The only slightly tedious part is the book keeping of matched features. You need to keep track of features that match across many images. For example, a feature in image 0 may have a match in image 1 and image2. This is important because features that are seen in at least 3 views allow us to recover relative scale between motion.

Motion recovery and triangulation

This is the core part of the SFM pipeline and I take advantage of the following OpenCV functions

  • cv::findEssentialMat
  • cv::recoverPose
  • cv::triangulatePoints

cv::findEssentialMat uses the 5-point algorithm to calculate the essential matrix from the matched features. It’s the de-facto algorithm for finding the essential matrix and is superior to the 8-point algorithm when used in conjunction with RANSAC to filter out outliers. But it is not easy to code up from scratch compared to the 8-point.

The pose from the essential matrix is recovered by cv::recoverPose. It returns a 3×3 rotation (R) and translation vector (t). The pose at camera n is calculated as follows

T_n = T_{n-1}\left[\begin{array}{ccc|c} & & \\ & R & & t\\ & & \\ 0 & 0 & 0 & 1 \end{array}\right]

T_n is a 4×4 matrix.

Given two poses the 2D image points can then be triangulated using cv::triangulatePoints. This function expects two projection matrices (3×4) as input. To make a projection matrix from the pose you also need the camera matrix K (3×3).  Let’s say we break up the pose matrix T_n into R_n and t_n components as shown below.

T_n = \left[\begin{array}{ccc|c} & & \\ & R_n & & t_n\\ & & \\ 0 & 0 & 0 & 1 \end{array}\right]

The 3×4 projection matrix for the camera n is

P_n = K\left[\begin{array}{c|c} R_n^T & -R_n^{T}t_n\end{array}\right]

This process is performed sequentially eg. image 0 to image 1, image 1 to image 2.

There is an ambiguity in the scale recovered from the essential matrix (hence only 5 degrees of freedom). We don’t know the length of the translation between each image, just the direction. But that’s okay, we can use the first image pair (image 0 and image 1) and use that as the reference for relative scale. An illustration of how this is done is shown below. Click on the image to zoom in.

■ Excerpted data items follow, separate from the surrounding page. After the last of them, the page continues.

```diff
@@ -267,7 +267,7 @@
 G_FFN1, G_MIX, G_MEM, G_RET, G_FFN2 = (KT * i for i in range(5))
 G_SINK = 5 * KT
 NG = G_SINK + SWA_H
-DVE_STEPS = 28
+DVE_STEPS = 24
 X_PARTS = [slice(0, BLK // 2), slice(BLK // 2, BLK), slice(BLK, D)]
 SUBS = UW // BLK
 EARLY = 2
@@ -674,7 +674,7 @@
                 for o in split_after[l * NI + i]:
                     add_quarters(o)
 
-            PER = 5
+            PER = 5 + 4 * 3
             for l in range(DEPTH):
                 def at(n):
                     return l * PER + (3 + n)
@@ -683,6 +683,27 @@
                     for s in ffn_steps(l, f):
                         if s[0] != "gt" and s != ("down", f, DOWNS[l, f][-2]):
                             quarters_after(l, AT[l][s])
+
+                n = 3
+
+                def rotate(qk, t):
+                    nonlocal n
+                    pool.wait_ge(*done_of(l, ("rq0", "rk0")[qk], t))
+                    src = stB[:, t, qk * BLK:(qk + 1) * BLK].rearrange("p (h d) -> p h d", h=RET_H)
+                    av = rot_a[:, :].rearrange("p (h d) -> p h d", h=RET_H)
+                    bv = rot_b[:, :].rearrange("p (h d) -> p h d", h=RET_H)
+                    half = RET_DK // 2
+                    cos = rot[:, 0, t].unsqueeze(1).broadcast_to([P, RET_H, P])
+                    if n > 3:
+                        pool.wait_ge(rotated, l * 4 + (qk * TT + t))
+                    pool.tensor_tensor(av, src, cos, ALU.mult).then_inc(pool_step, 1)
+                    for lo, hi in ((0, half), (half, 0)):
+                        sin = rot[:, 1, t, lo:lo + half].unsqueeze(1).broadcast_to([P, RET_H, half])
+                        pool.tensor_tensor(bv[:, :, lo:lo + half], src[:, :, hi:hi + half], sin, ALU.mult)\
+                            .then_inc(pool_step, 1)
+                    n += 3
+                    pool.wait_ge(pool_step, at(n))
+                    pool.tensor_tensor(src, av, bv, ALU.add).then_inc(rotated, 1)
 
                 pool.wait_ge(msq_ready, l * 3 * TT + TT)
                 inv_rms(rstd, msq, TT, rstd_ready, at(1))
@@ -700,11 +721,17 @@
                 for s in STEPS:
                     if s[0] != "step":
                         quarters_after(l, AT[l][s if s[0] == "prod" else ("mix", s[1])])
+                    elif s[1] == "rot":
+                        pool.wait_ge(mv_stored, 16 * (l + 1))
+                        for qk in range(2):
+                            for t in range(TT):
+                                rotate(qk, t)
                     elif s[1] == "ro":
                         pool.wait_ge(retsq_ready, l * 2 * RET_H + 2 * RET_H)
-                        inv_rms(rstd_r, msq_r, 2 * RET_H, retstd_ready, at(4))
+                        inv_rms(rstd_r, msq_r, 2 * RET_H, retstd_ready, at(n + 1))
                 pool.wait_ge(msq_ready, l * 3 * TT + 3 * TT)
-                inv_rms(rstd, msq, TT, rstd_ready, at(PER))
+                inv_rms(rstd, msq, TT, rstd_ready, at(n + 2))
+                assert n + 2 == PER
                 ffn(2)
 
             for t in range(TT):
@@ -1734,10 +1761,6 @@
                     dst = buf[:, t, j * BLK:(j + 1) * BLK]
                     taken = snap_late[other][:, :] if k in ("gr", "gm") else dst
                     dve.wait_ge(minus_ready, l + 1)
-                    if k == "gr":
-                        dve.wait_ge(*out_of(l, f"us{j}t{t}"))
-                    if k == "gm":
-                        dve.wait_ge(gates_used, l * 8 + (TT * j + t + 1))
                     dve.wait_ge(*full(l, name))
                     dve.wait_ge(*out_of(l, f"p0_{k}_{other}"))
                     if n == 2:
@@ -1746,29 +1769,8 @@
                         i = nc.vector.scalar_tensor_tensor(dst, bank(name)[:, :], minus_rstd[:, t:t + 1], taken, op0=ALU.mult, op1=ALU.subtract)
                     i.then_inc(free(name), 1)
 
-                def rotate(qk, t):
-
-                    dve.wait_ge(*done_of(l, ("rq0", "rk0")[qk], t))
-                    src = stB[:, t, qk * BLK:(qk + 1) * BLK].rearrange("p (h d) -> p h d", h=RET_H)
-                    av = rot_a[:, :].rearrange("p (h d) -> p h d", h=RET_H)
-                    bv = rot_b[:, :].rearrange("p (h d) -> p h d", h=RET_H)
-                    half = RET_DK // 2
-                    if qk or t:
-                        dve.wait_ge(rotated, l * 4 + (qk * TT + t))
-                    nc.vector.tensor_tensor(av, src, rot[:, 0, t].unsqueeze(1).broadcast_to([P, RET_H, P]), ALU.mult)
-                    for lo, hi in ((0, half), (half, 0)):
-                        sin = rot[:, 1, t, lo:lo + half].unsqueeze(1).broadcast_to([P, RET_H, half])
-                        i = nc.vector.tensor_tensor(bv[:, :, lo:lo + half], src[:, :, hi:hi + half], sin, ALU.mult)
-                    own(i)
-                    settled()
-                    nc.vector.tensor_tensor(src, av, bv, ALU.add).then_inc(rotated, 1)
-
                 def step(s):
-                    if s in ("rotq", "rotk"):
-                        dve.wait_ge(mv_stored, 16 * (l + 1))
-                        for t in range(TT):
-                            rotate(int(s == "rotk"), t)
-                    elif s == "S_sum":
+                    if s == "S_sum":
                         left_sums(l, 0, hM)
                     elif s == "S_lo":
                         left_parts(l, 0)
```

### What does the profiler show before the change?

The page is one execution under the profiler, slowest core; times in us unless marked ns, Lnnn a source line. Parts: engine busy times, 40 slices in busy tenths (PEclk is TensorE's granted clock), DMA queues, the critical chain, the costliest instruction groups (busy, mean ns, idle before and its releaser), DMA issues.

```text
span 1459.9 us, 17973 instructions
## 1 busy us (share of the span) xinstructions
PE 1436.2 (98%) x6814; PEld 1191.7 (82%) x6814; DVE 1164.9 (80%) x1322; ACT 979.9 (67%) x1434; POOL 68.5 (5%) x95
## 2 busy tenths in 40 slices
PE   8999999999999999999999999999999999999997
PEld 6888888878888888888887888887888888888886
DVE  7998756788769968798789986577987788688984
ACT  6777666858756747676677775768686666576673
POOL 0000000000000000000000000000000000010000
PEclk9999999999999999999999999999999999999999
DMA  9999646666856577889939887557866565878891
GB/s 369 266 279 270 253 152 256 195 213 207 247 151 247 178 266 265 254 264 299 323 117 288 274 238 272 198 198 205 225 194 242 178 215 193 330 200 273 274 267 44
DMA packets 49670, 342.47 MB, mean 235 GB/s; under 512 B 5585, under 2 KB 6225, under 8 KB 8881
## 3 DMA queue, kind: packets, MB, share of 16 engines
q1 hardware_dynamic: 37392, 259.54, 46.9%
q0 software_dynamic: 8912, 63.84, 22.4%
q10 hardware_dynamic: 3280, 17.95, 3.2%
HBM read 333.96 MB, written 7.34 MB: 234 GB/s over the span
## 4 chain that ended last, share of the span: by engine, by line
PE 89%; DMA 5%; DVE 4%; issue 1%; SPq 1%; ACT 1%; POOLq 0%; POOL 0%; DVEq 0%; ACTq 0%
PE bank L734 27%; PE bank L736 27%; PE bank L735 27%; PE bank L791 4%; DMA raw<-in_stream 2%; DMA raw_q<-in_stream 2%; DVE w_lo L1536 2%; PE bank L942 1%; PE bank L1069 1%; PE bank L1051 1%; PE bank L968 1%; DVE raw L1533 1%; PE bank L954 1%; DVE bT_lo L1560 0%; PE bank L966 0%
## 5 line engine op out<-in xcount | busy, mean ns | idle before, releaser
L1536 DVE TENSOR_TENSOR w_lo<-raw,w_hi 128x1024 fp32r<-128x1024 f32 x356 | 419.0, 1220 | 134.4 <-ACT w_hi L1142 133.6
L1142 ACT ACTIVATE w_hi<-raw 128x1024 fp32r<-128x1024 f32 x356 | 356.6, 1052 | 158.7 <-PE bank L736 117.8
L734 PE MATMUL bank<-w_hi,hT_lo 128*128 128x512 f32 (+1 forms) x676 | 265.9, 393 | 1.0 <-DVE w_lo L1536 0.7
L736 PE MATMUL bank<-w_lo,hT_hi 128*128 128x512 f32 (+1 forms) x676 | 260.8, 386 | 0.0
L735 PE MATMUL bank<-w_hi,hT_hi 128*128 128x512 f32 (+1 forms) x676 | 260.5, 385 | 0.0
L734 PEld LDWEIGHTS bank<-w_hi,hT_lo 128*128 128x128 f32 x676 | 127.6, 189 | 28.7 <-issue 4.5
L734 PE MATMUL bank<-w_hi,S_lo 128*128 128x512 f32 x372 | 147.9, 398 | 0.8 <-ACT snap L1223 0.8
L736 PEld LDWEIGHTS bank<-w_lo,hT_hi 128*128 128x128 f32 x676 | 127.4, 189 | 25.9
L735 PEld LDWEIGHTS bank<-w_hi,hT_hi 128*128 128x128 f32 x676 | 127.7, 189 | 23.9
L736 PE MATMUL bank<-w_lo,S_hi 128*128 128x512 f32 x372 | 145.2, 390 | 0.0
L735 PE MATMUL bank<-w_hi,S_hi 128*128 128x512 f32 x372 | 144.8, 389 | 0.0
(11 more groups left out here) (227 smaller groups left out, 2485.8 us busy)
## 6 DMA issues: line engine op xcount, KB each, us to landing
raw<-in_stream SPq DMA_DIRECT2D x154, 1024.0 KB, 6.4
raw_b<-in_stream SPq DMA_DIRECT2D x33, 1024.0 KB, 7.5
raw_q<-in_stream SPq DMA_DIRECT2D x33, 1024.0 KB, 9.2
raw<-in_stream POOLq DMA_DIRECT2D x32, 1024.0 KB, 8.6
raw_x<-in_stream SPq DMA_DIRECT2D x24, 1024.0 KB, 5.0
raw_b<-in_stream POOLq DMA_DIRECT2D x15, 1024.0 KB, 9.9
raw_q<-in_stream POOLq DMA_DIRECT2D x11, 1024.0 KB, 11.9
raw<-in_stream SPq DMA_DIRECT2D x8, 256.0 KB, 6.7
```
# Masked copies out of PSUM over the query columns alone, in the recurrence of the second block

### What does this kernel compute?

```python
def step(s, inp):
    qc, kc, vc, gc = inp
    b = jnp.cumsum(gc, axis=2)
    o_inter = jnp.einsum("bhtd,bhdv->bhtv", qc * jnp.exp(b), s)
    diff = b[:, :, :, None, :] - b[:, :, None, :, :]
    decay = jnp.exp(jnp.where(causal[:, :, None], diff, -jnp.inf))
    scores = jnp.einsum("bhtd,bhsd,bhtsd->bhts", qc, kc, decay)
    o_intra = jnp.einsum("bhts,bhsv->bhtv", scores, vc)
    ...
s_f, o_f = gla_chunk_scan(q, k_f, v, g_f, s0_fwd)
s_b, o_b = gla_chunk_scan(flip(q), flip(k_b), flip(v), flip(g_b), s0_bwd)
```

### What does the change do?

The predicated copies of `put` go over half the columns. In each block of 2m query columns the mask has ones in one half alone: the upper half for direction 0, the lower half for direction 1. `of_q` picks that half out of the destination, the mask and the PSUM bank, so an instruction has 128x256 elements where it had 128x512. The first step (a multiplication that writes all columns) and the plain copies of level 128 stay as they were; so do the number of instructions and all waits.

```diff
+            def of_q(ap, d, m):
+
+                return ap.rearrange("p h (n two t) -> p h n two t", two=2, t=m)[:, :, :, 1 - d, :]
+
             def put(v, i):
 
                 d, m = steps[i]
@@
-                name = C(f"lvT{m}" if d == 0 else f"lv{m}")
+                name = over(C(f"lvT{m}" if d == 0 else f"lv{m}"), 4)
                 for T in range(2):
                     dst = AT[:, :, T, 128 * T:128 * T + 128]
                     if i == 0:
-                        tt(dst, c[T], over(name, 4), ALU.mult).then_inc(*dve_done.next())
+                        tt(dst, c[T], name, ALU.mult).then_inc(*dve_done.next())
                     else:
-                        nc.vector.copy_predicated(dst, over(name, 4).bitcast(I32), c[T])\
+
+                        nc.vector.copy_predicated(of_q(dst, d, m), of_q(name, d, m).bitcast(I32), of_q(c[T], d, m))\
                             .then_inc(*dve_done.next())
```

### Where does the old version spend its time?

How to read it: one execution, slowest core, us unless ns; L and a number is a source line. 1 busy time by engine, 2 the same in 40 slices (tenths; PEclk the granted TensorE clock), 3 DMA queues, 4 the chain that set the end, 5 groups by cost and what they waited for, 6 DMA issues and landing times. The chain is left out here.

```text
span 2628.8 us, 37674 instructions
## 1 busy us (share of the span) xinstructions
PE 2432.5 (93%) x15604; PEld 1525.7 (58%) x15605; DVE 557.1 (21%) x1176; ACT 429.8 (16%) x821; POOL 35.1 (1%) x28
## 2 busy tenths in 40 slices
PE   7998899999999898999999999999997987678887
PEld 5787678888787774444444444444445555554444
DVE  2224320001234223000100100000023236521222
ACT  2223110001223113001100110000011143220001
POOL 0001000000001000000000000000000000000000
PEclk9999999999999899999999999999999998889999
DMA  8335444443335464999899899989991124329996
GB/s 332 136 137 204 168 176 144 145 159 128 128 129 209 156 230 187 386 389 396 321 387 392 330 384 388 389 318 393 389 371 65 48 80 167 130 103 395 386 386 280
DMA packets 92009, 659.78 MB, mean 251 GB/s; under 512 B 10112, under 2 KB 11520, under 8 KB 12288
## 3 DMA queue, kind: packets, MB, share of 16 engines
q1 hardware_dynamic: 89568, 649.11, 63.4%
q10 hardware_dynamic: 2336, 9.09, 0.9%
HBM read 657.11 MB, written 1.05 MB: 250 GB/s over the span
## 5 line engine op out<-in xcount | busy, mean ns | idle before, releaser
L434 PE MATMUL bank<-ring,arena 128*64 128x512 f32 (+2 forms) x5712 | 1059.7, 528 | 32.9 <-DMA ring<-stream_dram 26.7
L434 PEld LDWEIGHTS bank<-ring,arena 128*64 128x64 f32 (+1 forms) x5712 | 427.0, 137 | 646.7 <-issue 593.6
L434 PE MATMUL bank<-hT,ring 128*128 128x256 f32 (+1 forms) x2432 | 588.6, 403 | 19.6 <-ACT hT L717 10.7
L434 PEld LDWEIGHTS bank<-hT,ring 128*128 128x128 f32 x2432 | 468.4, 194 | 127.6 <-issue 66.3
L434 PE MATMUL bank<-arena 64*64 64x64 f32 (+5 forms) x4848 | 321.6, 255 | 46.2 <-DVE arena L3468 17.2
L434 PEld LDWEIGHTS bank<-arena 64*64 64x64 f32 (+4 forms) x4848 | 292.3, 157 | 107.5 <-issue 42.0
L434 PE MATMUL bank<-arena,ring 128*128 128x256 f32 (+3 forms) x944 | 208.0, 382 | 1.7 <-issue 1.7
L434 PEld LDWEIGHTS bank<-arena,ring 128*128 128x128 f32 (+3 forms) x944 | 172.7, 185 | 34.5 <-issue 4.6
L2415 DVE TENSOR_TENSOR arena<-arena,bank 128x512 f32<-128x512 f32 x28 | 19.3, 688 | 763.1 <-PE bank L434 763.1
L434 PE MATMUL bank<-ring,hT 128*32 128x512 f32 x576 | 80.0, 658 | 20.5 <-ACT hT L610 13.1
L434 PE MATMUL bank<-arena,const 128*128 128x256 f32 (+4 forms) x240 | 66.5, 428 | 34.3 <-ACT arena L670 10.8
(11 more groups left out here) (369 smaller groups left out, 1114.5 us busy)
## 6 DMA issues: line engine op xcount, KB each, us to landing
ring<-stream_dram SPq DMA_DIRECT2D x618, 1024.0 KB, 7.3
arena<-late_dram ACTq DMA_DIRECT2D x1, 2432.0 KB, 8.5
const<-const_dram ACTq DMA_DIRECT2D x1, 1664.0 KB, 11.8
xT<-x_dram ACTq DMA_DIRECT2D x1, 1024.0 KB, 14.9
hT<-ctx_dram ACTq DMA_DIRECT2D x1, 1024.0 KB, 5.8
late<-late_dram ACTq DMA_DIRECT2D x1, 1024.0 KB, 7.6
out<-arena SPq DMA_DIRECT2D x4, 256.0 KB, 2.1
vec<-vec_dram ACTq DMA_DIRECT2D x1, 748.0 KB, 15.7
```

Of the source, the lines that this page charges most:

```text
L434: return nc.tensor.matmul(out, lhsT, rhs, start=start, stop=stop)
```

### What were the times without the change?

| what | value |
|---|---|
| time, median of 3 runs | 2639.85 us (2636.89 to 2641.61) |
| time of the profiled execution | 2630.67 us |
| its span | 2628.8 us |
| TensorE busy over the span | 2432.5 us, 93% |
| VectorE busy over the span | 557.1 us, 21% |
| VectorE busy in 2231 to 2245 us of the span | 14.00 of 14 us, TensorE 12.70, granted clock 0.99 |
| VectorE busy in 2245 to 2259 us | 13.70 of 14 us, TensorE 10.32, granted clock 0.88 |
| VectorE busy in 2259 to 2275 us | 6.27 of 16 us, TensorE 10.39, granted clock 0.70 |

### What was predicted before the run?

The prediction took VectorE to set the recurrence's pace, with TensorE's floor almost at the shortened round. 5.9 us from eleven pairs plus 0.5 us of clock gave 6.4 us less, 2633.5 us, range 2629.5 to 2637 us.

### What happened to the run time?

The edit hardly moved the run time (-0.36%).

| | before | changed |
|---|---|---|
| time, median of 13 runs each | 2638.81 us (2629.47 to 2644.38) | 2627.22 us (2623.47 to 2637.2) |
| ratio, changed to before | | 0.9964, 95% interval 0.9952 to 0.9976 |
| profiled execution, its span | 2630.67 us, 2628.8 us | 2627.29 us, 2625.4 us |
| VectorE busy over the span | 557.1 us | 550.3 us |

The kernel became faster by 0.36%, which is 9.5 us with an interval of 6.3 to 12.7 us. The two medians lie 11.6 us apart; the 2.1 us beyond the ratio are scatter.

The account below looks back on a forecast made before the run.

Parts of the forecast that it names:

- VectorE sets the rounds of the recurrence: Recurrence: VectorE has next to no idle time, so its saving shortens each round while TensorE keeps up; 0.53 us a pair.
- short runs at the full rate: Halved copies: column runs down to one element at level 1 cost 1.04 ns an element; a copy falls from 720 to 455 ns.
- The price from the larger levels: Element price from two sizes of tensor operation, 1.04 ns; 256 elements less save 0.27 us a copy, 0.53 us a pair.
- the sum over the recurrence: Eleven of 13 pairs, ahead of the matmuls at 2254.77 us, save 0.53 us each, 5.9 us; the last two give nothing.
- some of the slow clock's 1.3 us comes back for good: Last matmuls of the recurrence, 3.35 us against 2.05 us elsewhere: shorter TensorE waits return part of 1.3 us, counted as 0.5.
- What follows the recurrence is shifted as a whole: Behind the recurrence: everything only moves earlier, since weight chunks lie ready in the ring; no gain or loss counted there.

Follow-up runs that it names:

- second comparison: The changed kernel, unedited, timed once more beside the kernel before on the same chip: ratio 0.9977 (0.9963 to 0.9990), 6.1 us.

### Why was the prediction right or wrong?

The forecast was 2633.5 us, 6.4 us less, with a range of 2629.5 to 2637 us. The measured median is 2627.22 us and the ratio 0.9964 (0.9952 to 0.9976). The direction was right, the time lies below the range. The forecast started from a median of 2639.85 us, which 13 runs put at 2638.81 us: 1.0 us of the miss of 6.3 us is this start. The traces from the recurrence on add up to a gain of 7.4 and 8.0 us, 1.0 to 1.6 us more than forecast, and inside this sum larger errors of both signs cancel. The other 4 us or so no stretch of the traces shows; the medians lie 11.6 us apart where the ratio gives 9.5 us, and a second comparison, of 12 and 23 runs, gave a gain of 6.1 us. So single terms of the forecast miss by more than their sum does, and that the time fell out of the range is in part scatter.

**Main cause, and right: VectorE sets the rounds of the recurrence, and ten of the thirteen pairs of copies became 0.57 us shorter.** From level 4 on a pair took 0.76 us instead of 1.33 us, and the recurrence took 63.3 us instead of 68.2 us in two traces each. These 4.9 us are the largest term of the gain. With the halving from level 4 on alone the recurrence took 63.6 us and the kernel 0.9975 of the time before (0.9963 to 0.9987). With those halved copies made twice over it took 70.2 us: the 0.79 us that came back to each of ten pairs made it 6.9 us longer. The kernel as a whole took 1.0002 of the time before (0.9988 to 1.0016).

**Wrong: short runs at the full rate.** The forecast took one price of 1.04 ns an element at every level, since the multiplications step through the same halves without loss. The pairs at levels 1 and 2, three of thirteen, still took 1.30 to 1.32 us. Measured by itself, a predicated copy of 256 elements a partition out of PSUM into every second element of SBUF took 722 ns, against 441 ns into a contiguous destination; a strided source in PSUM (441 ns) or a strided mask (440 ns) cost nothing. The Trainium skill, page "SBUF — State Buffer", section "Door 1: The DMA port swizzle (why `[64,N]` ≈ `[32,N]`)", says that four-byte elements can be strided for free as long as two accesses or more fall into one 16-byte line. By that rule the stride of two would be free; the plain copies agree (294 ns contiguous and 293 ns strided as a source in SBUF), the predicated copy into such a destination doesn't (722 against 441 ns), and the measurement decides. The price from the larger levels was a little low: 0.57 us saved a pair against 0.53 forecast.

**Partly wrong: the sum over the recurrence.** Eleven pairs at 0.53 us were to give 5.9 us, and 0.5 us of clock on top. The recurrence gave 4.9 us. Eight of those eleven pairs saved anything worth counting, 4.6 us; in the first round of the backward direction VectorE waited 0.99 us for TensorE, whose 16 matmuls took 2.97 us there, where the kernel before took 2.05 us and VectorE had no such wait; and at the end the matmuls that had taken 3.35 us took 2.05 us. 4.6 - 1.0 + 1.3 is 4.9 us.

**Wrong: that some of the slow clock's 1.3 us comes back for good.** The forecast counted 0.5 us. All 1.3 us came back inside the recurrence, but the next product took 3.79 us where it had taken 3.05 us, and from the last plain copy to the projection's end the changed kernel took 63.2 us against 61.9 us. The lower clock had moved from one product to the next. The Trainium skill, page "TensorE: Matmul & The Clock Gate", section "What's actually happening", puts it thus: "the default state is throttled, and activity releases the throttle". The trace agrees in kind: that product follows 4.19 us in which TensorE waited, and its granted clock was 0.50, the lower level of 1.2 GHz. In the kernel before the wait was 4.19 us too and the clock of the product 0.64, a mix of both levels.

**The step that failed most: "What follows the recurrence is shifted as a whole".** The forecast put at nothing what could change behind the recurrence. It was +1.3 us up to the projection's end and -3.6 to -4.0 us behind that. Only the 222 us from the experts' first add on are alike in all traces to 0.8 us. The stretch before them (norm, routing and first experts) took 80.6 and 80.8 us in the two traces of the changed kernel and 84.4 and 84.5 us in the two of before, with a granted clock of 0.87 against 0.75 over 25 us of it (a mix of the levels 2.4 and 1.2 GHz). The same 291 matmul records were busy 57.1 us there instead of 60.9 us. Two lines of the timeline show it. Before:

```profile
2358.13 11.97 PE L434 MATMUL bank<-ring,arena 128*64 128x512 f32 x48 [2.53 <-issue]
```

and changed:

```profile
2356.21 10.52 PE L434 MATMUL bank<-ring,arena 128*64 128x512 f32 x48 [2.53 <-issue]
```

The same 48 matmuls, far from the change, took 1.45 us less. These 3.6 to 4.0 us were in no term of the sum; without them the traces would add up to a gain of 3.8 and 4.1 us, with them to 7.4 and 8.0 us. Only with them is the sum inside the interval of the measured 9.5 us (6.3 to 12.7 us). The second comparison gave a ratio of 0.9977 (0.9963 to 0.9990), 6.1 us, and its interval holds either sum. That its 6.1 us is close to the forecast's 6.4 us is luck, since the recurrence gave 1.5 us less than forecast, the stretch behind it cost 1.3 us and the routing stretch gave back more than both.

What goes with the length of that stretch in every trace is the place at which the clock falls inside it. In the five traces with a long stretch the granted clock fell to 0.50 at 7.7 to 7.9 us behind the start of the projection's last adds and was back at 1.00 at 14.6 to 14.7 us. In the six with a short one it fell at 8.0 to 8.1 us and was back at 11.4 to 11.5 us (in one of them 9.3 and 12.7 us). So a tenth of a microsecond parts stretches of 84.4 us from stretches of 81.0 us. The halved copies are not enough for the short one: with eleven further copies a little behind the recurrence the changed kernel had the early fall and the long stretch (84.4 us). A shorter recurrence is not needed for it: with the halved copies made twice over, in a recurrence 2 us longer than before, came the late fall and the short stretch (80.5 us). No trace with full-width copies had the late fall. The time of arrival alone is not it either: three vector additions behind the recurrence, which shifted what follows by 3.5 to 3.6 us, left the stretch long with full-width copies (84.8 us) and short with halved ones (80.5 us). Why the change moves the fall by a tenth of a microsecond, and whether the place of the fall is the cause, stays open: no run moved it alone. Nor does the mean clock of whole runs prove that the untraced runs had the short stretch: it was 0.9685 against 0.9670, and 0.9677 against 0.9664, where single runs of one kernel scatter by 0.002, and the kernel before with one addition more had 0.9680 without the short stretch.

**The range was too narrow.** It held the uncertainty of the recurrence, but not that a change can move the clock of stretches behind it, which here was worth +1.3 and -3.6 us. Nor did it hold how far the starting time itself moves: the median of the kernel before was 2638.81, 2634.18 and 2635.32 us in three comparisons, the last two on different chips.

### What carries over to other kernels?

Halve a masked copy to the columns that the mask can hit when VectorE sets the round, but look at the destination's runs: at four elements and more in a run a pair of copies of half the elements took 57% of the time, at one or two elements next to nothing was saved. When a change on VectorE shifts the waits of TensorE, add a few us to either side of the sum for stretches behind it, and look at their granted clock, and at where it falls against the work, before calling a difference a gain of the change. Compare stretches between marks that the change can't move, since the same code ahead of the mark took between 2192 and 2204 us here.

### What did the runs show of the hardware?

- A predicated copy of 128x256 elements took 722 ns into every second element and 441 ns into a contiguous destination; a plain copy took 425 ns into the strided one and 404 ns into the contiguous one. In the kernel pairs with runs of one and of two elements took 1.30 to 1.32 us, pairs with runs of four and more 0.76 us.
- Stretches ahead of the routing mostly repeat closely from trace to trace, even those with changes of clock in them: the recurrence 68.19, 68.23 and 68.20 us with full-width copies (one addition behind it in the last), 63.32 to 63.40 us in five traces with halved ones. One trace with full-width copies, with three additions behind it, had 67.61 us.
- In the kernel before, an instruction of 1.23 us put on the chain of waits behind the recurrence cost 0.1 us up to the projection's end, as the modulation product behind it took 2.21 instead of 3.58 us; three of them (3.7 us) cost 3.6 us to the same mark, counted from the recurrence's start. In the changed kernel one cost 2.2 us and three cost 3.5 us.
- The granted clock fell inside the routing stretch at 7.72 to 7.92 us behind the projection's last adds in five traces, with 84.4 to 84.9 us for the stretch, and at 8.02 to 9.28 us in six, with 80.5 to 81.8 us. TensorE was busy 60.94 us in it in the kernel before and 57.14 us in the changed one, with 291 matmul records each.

The following calculations occurs

  1. Recover motion between image 0 and 1 and triangulate to get the blue points. These points will be used as the reference to figure out the relative scale.
  2. Recover motion between image 1 and image 2 and triangulate to get the red points. Using our 2D feature matching done earlier we find that they are the same as the blue points. The rotation (R_2) is correct, but the translation (t_2) needs to be scaled.
  3. Find the relative scale by picking a pair of blue points and the matching red points and calculate the ratio of the vector lengths.
  4. Apply the scale to t_2  and update the transformation and re-triangulate the points.

Everything I’ve outlined so far is the basically visual odometry. This method only works if the images are taken sequentially apart.

Bundle adjustment

Everything we’ve done so far more or less works but is not optimal, in the statistical sense. We have not taken advantage of constraints imposed by features matched across multiple views nor have we considered uncertainty in the measurement (the statistical part). As a result, the poses and 3D points recovered won’t be as accurate as they can be. That’s where bundle adjustment comes in. It treats the problem as one big non-linear optimization. The variables to be optimized can include all the poses, all the 3D points and the camera matrix. This isn’t trivial to code up from scratch but fortunately there are a handful of libraries out there designed for this task. I chose GTSAM because I was learning it for another application. They had an example of using GTSAM for SFM in the example directory, which I based my code off.

Output for PMVS

After performing bundle adjustment we have a good estimate of the poses and 3D points. However the point cloud generally isn’t  dense. To get a denser point cloud we can use PMVS. PMVS only requires the 3×4 projection matrix for each image as input. It will generate its own features for triangulation. The projection matrix can be derived from the poses optimized by GTSAM.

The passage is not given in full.